Exercise instructions →
Every line containing "What" should be identified and copied from the data below.

** Opening Data supplied block **

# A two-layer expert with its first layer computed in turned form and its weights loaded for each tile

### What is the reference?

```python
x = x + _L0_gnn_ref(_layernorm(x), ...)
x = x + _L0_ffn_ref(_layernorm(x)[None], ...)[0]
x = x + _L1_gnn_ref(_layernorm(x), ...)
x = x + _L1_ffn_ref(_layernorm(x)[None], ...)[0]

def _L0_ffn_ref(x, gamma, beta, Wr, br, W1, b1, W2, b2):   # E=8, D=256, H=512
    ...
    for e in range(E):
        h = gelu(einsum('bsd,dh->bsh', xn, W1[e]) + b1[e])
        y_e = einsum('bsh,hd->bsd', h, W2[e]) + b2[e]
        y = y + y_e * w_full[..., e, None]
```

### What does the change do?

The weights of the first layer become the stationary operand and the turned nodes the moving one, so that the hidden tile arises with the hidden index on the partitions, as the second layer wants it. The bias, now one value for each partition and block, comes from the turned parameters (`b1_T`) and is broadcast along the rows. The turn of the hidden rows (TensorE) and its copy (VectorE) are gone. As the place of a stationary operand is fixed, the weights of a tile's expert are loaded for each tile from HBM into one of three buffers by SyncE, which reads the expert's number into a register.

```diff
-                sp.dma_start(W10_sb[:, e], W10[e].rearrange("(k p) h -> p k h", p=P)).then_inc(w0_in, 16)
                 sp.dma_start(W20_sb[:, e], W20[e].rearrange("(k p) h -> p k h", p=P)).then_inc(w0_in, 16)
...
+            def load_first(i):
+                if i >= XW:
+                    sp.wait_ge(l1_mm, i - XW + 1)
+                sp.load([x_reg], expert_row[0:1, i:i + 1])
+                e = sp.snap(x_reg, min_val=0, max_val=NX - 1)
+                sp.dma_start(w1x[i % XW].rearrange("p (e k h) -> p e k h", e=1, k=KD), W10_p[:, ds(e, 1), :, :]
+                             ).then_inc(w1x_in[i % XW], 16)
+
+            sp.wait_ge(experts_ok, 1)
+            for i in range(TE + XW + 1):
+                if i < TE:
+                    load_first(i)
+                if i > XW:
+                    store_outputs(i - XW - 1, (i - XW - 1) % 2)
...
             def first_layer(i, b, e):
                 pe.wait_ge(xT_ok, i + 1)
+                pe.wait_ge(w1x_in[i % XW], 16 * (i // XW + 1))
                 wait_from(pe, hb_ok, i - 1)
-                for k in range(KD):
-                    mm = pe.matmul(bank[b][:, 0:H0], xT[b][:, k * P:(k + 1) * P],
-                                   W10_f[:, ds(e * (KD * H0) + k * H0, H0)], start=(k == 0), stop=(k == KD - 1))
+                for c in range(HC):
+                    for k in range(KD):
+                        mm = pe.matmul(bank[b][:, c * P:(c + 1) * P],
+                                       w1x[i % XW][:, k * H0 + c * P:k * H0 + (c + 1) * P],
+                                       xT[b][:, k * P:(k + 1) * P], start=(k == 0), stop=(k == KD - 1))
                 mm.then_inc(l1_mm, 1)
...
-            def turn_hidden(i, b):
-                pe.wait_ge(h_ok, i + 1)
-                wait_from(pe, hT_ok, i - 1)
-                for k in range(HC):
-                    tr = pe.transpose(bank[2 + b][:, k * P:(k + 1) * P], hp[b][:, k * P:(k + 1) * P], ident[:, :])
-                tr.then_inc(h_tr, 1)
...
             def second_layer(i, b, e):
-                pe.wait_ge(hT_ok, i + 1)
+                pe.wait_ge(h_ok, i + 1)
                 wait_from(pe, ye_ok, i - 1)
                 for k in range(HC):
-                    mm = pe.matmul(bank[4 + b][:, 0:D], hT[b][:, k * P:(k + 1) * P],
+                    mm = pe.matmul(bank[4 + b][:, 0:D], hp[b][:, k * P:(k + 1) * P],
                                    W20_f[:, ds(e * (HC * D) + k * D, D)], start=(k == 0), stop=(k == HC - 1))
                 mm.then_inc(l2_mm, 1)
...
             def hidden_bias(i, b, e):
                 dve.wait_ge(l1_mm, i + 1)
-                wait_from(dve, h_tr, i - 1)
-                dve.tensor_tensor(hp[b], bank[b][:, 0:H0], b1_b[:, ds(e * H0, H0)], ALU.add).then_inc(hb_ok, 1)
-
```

** Closing Data supplied block **

Solution to the problem →
### What is the reference?
### What does the change do?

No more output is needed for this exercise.